Problem details
Filter the entries below, keeping only lines with "incremented".
(Material provided Opens)
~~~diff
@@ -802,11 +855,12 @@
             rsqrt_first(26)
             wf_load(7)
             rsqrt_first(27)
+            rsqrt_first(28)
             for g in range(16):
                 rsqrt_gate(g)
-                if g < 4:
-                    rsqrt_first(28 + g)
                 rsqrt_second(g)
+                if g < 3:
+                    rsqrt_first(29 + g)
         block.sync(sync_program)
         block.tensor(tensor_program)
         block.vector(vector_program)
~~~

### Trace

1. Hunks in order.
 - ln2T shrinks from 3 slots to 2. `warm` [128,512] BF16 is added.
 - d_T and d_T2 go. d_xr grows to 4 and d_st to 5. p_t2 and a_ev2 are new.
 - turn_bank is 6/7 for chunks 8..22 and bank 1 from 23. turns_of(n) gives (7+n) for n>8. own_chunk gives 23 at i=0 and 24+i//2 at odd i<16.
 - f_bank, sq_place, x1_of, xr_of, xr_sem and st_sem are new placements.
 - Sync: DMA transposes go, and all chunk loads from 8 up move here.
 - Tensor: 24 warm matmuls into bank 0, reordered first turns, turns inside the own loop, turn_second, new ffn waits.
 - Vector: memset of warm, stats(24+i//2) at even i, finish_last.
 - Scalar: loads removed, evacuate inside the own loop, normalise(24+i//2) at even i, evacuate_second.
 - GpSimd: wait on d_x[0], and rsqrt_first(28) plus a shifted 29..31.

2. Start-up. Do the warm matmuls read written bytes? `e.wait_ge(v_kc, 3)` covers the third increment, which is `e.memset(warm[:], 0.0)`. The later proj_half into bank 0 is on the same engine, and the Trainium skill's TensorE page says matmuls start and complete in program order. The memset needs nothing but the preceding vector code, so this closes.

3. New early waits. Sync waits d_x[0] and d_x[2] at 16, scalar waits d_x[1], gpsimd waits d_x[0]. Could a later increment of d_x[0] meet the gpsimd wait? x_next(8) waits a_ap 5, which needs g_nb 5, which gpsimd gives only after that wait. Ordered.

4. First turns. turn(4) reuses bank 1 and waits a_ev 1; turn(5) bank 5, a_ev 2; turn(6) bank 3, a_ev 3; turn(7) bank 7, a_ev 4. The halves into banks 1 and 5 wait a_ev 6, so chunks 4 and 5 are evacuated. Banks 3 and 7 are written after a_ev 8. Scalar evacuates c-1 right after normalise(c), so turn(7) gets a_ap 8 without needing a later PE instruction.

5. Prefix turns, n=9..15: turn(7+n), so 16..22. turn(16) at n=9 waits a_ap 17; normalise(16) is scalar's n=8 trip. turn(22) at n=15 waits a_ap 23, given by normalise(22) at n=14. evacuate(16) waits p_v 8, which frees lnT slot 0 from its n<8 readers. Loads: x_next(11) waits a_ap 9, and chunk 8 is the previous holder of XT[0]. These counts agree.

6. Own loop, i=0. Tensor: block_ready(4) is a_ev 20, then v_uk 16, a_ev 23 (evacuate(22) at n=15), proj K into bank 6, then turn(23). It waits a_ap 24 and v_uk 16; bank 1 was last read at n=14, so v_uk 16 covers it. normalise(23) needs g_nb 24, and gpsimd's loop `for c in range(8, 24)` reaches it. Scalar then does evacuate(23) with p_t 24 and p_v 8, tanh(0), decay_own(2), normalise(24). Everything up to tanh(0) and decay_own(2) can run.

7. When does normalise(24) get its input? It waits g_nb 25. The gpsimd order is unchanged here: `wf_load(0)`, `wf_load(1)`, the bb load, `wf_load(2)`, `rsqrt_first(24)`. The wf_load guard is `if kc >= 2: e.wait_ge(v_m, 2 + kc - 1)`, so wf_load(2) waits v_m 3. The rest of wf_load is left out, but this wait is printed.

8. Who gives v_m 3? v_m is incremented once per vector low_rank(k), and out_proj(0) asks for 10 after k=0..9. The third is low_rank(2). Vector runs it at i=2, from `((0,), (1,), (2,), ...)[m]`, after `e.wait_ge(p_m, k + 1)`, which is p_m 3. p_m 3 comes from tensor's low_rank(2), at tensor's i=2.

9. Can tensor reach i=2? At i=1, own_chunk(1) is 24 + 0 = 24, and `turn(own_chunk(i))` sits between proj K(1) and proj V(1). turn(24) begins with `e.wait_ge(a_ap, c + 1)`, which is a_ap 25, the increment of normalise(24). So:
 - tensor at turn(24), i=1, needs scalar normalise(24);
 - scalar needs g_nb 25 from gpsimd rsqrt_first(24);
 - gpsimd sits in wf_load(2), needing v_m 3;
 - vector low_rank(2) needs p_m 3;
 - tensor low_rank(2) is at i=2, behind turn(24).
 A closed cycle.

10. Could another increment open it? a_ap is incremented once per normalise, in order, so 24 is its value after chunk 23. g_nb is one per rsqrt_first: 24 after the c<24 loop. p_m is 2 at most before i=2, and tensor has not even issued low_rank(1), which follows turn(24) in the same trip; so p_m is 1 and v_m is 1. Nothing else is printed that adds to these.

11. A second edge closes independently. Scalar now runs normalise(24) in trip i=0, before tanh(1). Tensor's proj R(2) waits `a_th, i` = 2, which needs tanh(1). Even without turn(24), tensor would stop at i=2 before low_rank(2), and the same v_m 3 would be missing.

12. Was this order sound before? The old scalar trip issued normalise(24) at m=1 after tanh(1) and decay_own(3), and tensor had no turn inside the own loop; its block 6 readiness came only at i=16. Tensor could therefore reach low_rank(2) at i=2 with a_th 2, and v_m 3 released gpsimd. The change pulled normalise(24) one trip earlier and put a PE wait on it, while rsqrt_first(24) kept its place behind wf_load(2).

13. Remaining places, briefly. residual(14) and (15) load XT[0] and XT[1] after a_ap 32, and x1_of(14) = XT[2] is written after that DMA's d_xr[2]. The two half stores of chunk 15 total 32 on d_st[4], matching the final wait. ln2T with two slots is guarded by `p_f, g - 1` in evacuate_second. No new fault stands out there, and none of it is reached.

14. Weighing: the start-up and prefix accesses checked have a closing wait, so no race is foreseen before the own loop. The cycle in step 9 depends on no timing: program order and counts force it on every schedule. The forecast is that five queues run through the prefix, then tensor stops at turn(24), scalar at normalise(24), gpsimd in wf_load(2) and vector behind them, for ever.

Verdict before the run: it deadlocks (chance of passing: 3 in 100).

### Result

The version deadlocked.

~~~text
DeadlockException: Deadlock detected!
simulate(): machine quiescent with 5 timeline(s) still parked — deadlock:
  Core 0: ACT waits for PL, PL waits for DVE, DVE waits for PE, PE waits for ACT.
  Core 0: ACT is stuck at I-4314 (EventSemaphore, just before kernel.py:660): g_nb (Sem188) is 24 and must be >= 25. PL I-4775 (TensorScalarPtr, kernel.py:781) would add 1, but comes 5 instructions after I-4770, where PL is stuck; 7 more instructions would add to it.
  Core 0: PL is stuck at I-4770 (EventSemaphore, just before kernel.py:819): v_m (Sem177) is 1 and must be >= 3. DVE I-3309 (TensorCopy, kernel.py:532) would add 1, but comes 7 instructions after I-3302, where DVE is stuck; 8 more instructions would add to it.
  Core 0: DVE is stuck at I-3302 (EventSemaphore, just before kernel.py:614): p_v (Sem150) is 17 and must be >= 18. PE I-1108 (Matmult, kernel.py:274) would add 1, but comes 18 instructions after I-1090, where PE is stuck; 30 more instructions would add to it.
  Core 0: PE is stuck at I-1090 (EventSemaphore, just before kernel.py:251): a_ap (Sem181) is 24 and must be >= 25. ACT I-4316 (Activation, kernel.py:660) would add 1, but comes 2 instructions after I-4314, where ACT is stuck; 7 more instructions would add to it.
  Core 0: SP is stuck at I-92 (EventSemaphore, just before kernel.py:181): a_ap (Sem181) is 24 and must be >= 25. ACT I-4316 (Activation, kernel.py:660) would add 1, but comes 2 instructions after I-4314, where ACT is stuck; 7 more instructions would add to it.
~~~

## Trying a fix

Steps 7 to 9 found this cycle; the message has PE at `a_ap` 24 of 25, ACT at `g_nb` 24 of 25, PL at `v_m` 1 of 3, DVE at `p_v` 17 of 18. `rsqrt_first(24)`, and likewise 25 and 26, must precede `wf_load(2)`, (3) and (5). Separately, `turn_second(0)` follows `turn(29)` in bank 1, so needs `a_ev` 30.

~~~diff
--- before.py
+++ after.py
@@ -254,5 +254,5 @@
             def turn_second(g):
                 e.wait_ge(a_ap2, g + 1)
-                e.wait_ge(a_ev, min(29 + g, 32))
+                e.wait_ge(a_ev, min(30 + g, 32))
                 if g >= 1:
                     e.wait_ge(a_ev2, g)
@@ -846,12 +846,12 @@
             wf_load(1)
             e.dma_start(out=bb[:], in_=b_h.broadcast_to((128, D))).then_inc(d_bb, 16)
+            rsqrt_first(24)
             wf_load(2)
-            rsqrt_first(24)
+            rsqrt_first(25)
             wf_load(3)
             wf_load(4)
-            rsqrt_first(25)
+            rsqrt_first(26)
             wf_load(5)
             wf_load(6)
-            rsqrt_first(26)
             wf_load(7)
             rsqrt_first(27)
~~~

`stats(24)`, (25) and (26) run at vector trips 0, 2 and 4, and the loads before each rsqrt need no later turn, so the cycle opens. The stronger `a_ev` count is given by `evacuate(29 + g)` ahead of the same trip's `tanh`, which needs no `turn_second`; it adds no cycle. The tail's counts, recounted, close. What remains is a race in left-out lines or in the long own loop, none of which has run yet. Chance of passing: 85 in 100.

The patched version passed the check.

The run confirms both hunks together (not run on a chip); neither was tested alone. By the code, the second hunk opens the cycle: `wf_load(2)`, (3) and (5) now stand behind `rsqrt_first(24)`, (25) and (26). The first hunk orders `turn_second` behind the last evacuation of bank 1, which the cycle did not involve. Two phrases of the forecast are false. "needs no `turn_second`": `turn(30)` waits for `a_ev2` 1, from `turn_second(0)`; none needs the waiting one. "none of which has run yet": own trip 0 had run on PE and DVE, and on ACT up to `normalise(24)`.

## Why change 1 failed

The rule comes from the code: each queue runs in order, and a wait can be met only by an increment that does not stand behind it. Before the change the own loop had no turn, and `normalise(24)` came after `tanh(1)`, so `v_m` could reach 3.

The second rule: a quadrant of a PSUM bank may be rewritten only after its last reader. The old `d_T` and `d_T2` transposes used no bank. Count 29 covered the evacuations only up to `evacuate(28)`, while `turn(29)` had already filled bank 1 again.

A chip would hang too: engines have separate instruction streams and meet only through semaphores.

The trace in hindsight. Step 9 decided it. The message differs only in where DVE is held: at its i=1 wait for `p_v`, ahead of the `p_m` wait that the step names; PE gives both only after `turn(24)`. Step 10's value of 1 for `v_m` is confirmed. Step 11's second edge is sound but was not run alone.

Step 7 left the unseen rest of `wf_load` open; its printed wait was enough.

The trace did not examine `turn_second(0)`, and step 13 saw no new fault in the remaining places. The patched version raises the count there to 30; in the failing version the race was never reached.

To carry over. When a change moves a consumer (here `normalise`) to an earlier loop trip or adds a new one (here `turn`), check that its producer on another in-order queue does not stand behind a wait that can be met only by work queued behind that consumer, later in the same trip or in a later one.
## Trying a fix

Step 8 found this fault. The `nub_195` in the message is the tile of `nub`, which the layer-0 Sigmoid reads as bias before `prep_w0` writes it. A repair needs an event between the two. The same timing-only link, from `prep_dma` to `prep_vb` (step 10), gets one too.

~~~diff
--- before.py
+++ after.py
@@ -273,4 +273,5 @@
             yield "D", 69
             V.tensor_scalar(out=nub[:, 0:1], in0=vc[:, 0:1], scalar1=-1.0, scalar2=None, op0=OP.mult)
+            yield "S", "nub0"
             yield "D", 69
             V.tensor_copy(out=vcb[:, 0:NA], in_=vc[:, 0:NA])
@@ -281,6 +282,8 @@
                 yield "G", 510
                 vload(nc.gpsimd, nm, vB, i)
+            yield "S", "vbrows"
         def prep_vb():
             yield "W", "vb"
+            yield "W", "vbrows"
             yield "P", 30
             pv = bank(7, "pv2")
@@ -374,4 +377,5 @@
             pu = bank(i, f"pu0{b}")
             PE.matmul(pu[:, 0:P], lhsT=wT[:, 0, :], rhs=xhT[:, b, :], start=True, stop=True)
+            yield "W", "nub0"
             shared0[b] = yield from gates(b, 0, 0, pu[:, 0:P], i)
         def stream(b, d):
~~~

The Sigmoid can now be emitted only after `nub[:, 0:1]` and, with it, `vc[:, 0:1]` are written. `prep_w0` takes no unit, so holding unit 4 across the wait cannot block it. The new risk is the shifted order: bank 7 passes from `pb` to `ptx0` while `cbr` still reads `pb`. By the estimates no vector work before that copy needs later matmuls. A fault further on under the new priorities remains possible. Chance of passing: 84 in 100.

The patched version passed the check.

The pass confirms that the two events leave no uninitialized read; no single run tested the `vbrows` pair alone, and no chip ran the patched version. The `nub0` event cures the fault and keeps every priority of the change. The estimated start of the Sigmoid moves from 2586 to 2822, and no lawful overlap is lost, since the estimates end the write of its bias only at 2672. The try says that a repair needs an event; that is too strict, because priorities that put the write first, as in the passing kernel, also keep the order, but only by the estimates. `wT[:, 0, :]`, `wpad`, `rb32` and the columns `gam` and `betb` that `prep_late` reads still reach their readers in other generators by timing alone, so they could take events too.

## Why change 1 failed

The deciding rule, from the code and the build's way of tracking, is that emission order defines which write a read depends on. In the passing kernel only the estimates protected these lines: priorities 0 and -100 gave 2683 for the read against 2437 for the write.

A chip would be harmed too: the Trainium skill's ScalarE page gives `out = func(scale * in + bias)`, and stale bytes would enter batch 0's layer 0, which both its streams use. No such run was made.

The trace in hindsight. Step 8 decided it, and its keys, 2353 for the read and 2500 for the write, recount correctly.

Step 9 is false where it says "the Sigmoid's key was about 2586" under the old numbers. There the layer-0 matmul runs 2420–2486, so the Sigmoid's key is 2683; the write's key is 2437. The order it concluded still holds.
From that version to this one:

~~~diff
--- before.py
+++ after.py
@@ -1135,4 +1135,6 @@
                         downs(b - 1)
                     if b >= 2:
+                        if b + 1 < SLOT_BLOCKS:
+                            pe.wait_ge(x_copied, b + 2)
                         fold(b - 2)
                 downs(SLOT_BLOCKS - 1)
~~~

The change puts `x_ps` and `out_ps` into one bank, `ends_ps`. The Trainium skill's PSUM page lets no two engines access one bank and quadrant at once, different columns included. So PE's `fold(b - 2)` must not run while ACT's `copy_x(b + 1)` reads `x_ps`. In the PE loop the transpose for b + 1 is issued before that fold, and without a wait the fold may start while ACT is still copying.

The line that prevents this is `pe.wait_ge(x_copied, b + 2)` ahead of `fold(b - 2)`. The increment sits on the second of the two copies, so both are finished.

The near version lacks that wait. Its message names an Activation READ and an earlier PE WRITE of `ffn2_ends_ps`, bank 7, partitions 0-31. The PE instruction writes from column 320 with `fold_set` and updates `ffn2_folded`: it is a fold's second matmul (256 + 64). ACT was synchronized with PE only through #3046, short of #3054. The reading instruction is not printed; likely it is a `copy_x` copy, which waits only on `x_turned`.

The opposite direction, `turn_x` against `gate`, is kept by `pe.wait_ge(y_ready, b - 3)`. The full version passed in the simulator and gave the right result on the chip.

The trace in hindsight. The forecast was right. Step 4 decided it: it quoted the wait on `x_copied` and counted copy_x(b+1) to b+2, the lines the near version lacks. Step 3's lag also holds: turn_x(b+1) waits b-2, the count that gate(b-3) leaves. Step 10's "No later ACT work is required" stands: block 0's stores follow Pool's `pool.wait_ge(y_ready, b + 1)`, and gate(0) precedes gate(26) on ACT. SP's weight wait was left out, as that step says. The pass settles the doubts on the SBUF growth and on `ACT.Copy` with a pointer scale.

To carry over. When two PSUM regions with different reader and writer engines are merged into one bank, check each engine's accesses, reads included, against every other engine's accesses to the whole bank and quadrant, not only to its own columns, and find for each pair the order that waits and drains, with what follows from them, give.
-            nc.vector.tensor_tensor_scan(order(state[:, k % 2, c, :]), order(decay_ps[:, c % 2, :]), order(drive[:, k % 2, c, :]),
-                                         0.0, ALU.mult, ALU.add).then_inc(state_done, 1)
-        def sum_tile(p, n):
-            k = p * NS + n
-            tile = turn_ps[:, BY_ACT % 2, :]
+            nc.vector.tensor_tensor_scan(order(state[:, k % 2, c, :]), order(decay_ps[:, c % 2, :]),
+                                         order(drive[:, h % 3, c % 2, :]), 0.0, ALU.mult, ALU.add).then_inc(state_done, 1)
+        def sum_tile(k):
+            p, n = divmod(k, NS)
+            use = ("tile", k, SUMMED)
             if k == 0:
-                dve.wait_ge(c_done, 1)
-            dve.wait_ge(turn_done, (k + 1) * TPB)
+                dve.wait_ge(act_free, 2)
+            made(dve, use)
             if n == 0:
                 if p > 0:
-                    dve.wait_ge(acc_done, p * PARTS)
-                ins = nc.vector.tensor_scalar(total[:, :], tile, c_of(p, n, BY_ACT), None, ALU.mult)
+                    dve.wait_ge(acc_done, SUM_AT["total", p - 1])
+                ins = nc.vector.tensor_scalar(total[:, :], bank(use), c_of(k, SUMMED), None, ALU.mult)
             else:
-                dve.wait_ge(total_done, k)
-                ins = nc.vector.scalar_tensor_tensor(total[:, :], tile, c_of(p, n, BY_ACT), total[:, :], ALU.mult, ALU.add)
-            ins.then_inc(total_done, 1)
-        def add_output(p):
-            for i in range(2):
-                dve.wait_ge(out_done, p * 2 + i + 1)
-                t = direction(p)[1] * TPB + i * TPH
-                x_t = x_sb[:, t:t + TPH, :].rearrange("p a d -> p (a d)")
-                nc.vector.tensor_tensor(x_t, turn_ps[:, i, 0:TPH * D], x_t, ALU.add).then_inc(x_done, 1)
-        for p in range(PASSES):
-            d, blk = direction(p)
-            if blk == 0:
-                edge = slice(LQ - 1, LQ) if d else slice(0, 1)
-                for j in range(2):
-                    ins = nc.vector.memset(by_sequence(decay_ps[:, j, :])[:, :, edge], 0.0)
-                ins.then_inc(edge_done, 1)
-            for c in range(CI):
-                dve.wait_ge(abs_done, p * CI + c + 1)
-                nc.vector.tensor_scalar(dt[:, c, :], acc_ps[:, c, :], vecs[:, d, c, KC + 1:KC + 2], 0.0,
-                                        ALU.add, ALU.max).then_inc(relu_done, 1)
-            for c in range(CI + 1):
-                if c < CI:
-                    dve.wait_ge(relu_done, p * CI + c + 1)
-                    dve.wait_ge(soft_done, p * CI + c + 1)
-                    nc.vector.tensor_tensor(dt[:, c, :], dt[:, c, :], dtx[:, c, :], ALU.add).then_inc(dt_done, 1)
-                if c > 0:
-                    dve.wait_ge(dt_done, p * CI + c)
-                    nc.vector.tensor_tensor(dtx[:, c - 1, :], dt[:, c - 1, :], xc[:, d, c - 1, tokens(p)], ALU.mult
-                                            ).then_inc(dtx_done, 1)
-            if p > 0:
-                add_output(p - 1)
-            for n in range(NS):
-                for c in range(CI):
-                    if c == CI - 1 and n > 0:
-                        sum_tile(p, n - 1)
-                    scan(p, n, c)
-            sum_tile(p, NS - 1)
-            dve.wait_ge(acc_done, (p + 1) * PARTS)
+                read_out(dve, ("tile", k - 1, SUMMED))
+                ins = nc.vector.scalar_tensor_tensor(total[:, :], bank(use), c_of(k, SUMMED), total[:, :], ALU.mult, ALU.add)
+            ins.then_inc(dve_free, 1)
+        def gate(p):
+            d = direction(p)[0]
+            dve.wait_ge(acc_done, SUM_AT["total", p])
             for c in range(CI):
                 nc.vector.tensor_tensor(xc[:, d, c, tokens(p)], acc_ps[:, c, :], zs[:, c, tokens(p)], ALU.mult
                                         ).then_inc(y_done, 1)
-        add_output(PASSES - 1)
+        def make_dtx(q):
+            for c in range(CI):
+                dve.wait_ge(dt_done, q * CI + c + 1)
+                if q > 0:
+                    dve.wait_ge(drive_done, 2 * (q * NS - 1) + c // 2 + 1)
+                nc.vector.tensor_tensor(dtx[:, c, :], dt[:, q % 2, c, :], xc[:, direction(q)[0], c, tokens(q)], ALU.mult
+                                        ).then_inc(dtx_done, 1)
(Material provided Closes)
Solution
8. Who gives v_m 3? v_m is incremented once per vector low_rank(k), and out_proj(0) asks for 10 after k=0..9. The third is low_rank(2). Vector runs it at i=2, from `((0,), (1,), (2,), ...)[m]`, after `e.wait_ge(p_m, k + 1)`, which is p_m 3. p_m 3 comes from tensor's low_rank(2), at tensor's i=2.
10. Could another increment open it? a_ap is incremented once per normalise, in order, so 24 is its value after chunk 23. g_nb is one per rsqrt_first: 24 after the c<24 loop. p_m is 2 at most before i=2, and tensor has not even issued low_rank(1), which follows turn(24) in the same trip; so p_m is 1 and v_m is 1. Nothing else is printed that adds to these.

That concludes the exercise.